Segment Start: Records to use
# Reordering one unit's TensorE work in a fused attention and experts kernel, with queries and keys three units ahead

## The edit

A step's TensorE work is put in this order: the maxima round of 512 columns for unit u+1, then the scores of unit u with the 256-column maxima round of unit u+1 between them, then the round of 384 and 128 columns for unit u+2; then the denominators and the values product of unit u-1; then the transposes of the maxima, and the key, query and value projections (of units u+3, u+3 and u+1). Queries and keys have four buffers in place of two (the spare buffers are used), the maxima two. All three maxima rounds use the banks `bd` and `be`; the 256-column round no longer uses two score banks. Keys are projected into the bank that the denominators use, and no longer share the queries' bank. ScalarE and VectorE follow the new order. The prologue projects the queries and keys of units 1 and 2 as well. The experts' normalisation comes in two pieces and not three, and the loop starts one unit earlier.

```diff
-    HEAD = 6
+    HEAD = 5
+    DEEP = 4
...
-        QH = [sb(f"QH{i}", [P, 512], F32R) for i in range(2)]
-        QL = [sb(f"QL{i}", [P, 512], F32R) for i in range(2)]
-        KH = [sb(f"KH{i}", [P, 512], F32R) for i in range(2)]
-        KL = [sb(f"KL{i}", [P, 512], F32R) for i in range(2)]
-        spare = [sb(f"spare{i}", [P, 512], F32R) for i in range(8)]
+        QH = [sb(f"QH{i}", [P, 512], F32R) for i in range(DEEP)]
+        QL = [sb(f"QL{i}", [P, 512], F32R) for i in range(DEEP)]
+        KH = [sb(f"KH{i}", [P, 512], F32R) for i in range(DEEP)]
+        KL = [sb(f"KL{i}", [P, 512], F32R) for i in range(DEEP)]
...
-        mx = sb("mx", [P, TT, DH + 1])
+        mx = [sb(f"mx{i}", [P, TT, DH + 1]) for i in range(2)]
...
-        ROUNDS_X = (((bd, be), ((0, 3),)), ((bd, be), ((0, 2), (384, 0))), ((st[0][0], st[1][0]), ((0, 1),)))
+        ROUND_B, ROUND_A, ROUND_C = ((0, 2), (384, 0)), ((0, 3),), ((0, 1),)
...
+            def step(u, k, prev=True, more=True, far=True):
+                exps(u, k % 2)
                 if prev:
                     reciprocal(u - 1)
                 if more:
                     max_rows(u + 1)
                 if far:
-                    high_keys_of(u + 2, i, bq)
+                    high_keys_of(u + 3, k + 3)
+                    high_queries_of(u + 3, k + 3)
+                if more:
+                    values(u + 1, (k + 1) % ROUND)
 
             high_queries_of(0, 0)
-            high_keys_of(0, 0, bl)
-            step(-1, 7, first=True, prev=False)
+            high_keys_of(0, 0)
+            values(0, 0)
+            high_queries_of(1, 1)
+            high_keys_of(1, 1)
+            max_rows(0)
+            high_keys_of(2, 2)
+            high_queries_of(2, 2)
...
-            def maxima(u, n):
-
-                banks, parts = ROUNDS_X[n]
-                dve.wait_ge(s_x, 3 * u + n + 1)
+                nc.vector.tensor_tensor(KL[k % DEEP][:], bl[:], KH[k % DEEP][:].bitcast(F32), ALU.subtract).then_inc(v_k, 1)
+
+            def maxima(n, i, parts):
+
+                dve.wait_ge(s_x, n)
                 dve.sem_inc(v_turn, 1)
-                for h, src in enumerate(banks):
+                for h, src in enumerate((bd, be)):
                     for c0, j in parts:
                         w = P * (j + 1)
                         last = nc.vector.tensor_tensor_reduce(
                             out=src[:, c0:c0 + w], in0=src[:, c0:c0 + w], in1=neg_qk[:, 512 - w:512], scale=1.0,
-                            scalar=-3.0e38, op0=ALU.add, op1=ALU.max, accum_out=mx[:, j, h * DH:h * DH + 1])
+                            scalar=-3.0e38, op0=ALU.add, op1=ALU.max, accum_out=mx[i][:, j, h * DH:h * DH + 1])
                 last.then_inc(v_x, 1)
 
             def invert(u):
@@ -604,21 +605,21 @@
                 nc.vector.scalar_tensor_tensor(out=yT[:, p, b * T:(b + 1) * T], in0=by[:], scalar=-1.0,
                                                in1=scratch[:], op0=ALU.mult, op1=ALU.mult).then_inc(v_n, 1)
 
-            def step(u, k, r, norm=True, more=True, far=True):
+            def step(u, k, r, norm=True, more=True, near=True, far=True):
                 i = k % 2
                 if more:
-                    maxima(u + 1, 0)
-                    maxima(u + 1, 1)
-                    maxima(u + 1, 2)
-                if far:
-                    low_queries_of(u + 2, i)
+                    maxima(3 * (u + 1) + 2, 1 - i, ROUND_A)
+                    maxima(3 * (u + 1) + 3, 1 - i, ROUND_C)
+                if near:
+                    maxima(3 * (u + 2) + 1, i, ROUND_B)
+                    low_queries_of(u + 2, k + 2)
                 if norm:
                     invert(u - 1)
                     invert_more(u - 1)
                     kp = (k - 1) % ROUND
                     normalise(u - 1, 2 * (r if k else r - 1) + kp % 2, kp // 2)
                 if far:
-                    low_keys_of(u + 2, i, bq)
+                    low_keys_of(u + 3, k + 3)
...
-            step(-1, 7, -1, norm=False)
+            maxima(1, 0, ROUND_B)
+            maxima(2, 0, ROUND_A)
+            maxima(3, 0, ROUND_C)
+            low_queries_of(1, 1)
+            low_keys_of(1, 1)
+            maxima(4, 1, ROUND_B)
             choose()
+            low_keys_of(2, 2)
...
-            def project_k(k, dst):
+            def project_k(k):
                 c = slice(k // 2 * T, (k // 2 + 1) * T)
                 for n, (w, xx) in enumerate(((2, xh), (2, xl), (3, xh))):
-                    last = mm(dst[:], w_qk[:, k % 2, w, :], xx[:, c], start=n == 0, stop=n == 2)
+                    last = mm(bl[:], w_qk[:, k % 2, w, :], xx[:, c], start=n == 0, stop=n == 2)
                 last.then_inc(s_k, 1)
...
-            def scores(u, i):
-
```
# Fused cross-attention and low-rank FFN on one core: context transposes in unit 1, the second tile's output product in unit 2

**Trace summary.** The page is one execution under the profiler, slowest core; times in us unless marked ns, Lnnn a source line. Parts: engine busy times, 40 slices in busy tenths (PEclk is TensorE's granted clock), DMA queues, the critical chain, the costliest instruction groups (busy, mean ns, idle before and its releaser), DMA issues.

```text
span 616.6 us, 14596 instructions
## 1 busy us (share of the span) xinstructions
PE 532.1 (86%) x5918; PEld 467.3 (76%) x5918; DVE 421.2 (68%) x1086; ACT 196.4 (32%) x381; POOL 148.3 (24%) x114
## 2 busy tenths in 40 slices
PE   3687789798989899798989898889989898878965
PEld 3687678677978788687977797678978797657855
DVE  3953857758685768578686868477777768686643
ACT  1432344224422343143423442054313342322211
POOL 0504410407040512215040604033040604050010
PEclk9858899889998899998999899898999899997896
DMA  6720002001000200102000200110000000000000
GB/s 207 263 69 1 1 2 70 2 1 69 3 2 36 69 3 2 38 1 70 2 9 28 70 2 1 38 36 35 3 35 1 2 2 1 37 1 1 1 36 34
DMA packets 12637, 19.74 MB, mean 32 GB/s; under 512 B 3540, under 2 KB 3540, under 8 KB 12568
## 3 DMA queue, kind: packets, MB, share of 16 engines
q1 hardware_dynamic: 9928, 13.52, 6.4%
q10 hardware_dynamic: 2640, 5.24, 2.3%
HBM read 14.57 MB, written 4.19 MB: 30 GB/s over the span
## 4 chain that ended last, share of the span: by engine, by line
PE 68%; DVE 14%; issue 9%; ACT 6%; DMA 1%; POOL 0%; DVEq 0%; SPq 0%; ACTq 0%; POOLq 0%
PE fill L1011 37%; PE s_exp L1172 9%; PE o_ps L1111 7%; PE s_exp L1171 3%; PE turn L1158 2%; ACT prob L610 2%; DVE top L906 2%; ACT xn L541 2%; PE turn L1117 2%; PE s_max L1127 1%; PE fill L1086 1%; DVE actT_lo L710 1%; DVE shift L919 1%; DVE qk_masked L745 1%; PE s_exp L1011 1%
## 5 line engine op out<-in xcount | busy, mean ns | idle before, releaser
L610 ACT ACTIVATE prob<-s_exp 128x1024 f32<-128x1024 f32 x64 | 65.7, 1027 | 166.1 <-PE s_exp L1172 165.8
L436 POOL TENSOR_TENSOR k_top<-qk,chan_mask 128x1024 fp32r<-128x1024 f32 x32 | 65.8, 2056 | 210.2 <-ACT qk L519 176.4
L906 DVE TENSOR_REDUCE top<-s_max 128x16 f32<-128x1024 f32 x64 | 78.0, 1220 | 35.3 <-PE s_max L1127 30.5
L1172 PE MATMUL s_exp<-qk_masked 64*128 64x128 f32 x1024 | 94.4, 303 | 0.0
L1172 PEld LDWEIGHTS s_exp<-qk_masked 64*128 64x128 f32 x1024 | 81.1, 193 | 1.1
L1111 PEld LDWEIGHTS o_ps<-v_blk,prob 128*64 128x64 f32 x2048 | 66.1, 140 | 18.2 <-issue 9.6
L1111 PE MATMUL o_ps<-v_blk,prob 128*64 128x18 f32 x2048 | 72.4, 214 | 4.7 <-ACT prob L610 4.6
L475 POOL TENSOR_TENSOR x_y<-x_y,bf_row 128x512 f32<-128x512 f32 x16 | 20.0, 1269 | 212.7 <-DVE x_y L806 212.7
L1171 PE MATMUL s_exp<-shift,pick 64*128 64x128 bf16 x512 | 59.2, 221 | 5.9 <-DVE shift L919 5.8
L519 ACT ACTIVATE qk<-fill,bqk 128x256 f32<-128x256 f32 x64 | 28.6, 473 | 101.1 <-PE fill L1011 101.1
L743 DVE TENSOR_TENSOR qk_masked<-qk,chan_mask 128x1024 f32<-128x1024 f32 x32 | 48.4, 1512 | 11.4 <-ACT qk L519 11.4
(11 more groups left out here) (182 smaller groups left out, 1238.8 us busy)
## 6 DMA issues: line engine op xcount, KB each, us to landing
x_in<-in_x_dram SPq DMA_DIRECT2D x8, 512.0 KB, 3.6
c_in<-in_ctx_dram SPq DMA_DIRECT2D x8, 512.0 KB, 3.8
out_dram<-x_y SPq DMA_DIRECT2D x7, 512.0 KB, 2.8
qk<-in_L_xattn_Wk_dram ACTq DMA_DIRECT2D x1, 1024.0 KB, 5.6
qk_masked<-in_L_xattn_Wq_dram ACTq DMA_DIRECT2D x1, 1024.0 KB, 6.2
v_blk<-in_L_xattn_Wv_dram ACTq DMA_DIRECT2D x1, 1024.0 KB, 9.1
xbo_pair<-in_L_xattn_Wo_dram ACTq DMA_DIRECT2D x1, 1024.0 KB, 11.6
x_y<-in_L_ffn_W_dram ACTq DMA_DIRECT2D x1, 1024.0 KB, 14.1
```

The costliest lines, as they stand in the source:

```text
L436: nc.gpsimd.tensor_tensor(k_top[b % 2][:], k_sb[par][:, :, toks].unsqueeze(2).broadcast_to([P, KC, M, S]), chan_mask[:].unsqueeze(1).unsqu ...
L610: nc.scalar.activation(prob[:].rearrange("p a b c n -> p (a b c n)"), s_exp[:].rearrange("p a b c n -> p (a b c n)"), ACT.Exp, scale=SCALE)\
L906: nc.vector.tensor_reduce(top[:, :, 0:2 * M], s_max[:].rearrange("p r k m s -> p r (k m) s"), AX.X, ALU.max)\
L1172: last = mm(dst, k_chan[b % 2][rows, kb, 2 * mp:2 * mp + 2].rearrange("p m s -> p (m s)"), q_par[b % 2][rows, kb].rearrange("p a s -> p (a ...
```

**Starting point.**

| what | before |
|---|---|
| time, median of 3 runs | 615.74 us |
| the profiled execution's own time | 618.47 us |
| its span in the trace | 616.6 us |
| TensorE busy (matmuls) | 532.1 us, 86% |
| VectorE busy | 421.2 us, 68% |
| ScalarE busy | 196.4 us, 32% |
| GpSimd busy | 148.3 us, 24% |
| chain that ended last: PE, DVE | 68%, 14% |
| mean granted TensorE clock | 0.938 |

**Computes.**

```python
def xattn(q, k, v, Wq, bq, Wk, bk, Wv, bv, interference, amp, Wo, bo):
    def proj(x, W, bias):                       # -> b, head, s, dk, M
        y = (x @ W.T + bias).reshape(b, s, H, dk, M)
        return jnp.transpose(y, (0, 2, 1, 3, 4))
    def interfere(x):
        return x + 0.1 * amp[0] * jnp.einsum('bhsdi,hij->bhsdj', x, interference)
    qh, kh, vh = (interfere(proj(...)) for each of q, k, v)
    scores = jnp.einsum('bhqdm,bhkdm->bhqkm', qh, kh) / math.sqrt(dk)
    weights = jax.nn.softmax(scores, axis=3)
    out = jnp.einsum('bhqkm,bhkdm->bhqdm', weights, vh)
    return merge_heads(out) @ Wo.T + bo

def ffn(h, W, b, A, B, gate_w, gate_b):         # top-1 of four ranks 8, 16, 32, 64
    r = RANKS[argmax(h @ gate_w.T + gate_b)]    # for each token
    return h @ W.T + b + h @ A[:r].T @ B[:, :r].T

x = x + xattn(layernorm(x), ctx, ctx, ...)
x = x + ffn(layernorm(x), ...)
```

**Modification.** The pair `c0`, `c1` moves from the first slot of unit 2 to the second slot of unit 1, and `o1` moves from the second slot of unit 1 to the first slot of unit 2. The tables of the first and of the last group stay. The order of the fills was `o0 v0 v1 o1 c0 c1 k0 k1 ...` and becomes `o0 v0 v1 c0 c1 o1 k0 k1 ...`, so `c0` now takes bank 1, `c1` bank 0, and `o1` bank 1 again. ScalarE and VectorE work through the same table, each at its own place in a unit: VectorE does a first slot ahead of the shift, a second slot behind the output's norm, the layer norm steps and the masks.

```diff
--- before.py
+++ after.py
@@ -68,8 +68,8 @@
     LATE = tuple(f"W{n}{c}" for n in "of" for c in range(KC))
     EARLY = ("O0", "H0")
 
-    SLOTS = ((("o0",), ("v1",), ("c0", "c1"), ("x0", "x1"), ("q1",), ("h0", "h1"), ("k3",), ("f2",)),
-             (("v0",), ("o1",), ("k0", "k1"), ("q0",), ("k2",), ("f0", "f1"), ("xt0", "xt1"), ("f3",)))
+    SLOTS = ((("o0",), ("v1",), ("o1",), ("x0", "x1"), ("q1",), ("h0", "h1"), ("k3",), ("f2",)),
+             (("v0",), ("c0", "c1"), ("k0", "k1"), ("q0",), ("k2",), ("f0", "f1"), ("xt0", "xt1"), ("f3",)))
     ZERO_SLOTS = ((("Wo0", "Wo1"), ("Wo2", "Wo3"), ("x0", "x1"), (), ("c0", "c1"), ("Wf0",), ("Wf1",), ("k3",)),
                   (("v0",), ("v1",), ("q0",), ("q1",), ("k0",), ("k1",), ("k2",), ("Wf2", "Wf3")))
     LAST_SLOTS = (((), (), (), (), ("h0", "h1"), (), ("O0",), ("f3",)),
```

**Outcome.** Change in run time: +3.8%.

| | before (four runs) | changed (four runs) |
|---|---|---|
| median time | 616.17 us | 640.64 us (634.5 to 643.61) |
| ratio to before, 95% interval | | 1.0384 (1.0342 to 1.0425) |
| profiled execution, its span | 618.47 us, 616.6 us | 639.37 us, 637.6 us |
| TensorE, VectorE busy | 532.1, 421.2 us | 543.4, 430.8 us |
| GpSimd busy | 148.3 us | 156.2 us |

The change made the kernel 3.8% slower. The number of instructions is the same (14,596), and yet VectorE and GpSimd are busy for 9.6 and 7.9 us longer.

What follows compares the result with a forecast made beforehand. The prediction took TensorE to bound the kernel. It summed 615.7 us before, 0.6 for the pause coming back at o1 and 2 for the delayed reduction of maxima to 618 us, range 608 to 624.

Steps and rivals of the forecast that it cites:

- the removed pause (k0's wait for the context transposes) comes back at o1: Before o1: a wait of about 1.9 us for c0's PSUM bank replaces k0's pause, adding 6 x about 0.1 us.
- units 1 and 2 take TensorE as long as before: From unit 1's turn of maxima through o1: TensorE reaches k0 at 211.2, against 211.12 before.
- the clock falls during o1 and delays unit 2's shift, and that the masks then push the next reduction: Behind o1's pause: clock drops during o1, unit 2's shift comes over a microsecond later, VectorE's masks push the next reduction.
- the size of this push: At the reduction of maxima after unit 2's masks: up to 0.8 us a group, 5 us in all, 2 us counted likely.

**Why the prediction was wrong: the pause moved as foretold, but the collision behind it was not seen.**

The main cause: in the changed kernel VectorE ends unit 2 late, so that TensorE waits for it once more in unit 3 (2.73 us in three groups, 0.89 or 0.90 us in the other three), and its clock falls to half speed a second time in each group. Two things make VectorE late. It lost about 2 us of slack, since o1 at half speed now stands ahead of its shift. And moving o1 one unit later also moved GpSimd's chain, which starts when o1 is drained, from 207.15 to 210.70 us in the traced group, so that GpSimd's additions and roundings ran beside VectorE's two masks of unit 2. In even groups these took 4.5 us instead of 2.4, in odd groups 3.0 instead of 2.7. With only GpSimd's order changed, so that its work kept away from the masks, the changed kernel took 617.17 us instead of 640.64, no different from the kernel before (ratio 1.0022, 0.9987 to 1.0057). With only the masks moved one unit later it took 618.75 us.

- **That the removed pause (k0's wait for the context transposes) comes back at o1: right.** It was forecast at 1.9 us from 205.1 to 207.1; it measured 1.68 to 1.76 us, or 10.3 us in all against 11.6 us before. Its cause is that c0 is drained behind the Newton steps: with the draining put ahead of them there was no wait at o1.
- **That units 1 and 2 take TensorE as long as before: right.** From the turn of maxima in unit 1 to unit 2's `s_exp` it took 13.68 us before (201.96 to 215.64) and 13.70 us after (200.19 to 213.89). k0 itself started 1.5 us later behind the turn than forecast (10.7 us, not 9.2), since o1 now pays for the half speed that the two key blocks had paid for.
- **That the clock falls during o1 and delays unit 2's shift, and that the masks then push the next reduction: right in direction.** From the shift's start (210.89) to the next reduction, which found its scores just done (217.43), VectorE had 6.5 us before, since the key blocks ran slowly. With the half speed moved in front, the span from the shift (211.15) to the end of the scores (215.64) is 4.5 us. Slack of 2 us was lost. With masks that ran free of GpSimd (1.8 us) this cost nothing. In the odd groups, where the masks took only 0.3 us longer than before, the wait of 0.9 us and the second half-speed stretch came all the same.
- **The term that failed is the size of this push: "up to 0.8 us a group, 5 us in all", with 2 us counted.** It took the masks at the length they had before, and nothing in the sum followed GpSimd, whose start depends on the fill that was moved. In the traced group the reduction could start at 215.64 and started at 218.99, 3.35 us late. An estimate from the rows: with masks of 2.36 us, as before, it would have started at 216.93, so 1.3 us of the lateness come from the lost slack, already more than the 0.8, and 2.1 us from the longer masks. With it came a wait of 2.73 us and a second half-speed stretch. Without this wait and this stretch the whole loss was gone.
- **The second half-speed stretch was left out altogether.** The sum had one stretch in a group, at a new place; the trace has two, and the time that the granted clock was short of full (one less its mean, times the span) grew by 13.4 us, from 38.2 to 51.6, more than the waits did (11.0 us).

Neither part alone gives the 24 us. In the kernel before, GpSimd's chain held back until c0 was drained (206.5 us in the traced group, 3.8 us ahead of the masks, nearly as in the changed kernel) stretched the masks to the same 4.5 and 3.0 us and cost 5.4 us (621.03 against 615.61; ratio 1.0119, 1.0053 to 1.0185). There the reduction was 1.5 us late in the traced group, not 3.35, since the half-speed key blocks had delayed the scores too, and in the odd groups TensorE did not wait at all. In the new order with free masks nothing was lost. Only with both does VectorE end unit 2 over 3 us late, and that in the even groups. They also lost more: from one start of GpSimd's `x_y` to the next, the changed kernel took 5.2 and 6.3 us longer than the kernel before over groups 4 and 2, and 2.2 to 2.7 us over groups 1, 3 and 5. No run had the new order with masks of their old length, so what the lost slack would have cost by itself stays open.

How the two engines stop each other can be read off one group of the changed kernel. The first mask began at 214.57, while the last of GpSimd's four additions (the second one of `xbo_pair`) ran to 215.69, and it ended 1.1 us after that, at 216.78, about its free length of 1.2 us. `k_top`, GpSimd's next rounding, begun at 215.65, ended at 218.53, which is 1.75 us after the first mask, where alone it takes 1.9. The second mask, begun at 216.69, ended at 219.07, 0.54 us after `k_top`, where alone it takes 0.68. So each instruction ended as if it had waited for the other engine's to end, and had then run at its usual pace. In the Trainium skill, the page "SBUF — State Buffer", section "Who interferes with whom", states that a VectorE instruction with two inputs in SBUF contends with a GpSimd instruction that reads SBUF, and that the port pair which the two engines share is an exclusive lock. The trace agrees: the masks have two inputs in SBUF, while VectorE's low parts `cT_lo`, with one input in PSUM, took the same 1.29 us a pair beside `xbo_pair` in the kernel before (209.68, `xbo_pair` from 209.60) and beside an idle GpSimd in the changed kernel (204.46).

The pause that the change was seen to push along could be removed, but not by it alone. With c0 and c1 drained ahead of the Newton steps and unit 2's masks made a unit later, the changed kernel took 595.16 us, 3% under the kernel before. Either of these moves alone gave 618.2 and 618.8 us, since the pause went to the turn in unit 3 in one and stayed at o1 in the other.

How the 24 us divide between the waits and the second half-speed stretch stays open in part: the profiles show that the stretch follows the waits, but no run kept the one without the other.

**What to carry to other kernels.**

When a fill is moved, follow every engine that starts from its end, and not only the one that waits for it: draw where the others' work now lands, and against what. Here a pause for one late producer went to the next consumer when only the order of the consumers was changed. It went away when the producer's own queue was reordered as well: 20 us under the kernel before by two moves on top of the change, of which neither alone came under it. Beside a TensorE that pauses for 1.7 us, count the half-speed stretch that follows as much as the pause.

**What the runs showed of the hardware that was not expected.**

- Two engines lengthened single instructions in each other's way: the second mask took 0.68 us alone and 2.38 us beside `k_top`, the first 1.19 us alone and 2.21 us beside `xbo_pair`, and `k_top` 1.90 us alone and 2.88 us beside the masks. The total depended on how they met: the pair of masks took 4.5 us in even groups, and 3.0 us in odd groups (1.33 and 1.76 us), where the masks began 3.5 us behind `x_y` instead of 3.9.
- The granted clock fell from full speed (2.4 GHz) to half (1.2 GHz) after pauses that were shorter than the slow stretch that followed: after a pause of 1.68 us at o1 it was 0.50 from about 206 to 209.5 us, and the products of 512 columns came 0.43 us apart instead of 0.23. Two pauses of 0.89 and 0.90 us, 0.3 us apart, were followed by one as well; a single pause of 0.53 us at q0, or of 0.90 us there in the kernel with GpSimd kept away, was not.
Segment End: Records to use
* Exercise directions:
Only the number should be given: how many lines in the entries above contain the string "rearrange"?

* Written response:
3